Siva’s fennel and beet borscht is inspired by her grandmother.

“Eating borscht reminds me of my grandmother,” she says. “She used to make it with meat, and then it took me many years to work with her to make a vegetarian version for me.

“Growing up in Canada, winter is 10 months of the year, and beets are always in season,” Siva adds. “This is more or less my ode to her Borscht, but with a little bit of a twist with the fennel.”

For dessert, Siva shares her kitchen sink mandelbrot.

“They’re almost like biscotti,” she explains. “I love this one because it’s a very modern take with the ‘kitchen sink.’”

For Siva, the kitchen sink means adding pretzels, potato chips, cinnamon, ground coffee, chocolate, chips, and flaky sea salt on top.
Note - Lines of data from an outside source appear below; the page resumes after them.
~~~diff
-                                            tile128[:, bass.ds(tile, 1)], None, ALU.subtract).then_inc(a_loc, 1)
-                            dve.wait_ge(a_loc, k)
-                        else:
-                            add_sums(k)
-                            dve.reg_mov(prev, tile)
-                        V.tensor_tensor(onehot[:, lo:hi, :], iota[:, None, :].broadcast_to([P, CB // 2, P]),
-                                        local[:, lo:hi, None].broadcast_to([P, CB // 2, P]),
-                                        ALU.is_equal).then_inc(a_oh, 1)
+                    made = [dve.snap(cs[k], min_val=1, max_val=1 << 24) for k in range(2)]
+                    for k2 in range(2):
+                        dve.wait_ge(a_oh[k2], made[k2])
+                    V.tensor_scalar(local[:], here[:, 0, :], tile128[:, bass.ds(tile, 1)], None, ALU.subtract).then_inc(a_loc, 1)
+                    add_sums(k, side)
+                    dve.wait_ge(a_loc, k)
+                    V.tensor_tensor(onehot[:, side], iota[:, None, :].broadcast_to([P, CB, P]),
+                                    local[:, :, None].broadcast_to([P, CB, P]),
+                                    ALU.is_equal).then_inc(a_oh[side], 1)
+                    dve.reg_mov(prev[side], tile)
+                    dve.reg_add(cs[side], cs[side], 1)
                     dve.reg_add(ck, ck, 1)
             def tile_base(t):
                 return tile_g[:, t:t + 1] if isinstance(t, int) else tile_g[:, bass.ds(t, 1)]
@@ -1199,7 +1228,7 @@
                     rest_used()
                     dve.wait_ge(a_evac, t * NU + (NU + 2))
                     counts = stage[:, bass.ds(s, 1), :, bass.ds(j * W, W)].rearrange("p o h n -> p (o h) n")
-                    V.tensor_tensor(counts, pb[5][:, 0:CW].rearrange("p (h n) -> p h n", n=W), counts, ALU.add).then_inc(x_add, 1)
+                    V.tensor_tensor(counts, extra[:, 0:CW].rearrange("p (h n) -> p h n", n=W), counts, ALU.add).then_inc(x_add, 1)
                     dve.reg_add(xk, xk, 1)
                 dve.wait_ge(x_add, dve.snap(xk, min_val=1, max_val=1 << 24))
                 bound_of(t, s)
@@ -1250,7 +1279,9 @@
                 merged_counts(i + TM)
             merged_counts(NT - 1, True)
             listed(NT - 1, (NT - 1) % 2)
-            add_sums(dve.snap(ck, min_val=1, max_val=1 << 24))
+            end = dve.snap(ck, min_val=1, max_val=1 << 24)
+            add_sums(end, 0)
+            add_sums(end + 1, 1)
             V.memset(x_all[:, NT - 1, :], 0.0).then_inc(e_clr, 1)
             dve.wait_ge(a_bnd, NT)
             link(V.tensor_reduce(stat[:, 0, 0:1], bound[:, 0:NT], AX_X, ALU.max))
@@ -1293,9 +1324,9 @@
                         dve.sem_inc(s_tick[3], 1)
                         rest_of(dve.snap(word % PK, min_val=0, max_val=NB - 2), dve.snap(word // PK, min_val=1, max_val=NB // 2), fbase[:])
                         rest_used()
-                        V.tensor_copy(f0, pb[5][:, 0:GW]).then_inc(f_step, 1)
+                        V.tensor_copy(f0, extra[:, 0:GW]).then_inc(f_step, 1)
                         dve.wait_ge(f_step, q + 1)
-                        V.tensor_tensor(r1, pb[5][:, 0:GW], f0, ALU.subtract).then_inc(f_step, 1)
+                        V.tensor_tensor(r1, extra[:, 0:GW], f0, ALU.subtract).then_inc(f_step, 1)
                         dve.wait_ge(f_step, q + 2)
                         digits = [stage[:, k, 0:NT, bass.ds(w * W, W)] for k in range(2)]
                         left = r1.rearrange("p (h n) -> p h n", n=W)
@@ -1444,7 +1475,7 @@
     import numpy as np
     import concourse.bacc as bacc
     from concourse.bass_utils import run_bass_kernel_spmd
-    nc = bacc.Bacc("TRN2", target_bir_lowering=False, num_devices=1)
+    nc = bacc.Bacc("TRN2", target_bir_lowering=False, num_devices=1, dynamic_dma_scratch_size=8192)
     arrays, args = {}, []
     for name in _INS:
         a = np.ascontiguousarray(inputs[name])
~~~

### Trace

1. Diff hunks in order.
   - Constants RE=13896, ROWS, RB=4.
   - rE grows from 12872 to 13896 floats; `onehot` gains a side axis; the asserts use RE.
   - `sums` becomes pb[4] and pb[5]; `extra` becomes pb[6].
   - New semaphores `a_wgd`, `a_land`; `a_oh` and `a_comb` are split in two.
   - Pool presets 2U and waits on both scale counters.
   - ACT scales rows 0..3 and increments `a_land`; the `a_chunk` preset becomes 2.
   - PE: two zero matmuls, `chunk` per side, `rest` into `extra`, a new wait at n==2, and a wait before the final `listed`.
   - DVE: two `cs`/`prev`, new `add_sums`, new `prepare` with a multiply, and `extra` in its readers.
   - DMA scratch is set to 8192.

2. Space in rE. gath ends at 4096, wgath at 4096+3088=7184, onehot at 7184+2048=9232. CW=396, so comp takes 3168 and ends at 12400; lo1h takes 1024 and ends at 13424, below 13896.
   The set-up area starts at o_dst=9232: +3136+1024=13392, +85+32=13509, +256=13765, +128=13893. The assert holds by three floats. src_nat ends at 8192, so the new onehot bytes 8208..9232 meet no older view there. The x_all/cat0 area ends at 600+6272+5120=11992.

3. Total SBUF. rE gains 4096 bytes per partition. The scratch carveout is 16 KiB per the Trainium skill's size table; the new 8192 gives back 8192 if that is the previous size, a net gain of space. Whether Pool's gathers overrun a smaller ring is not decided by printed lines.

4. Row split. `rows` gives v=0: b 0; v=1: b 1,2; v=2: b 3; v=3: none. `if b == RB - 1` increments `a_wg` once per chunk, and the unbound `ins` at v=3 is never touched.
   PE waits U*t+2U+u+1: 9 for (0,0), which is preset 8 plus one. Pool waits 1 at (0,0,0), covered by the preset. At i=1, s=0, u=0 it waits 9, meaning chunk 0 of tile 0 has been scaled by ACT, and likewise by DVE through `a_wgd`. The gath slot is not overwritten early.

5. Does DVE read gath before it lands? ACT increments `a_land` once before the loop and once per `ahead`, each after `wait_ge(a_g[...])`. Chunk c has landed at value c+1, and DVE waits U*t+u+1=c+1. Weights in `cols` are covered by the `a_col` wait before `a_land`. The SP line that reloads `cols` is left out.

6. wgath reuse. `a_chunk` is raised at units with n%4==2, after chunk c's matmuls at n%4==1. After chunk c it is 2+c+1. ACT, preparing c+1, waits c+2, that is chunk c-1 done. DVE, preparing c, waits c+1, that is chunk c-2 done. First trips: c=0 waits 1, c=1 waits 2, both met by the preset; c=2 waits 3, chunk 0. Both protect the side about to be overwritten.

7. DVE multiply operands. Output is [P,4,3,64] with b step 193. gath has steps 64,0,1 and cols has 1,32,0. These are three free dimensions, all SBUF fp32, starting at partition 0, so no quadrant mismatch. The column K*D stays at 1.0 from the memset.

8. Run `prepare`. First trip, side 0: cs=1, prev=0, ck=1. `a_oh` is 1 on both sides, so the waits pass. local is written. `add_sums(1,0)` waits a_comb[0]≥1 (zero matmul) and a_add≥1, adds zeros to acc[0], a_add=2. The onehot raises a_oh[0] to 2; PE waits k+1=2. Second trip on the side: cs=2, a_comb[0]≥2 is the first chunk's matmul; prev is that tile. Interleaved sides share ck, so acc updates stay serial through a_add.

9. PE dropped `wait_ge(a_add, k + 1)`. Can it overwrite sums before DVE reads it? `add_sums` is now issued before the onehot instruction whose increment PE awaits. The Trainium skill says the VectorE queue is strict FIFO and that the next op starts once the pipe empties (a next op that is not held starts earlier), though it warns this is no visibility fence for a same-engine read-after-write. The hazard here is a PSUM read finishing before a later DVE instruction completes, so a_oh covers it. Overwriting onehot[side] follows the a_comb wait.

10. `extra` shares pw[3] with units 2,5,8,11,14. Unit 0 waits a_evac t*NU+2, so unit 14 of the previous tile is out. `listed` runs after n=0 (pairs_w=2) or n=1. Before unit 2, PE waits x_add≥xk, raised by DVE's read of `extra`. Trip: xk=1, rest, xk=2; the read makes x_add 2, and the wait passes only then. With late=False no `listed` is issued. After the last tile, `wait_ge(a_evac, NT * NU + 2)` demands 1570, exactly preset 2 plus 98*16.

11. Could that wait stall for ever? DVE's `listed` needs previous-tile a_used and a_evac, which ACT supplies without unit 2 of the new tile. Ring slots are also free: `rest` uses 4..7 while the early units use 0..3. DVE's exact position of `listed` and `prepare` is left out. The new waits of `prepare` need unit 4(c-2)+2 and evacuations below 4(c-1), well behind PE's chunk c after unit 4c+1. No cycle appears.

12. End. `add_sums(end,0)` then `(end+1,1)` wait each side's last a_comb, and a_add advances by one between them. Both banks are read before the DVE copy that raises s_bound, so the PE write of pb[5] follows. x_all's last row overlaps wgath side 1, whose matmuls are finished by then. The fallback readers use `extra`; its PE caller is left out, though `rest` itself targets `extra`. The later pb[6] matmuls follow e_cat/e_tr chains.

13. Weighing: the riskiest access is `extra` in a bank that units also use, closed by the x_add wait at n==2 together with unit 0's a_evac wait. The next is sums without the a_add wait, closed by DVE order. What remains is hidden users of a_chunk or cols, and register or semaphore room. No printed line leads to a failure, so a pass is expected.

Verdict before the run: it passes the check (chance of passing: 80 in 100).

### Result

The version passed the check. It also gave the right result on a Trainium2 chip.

“My other grandmother was a terrible cook,” Siva explains. Her mandelbrot, or komishbrot, as they called it, was the one thing she could make.

“I took the recipe that she’d been using for decades and made it a little bit more funky and sweet and salty with the additions of pretzels and potato chips and whatnot,” she continues. “It’s just a really fun cookie that is a little too easy to eat.”

Siva says her love of cooking came from her maternal grandmother; the one who inspired the borscht recipe.

“I grew up in the kitchen with my grandma or my mom, just cooking together,” she recalls.

When Siva became vegetarian, her mom was always saying that she didn’t want to make two meals.

“I really started to make a lot of the food for our family,” she says. “I just fell in love with it to the point [that] in high school I would host dinner parties for 30 of my friends once a month, making full meals like Thanksgiving dinners and holiday dinners.”

Necessity turned into a passion, one Siva is happily sharing.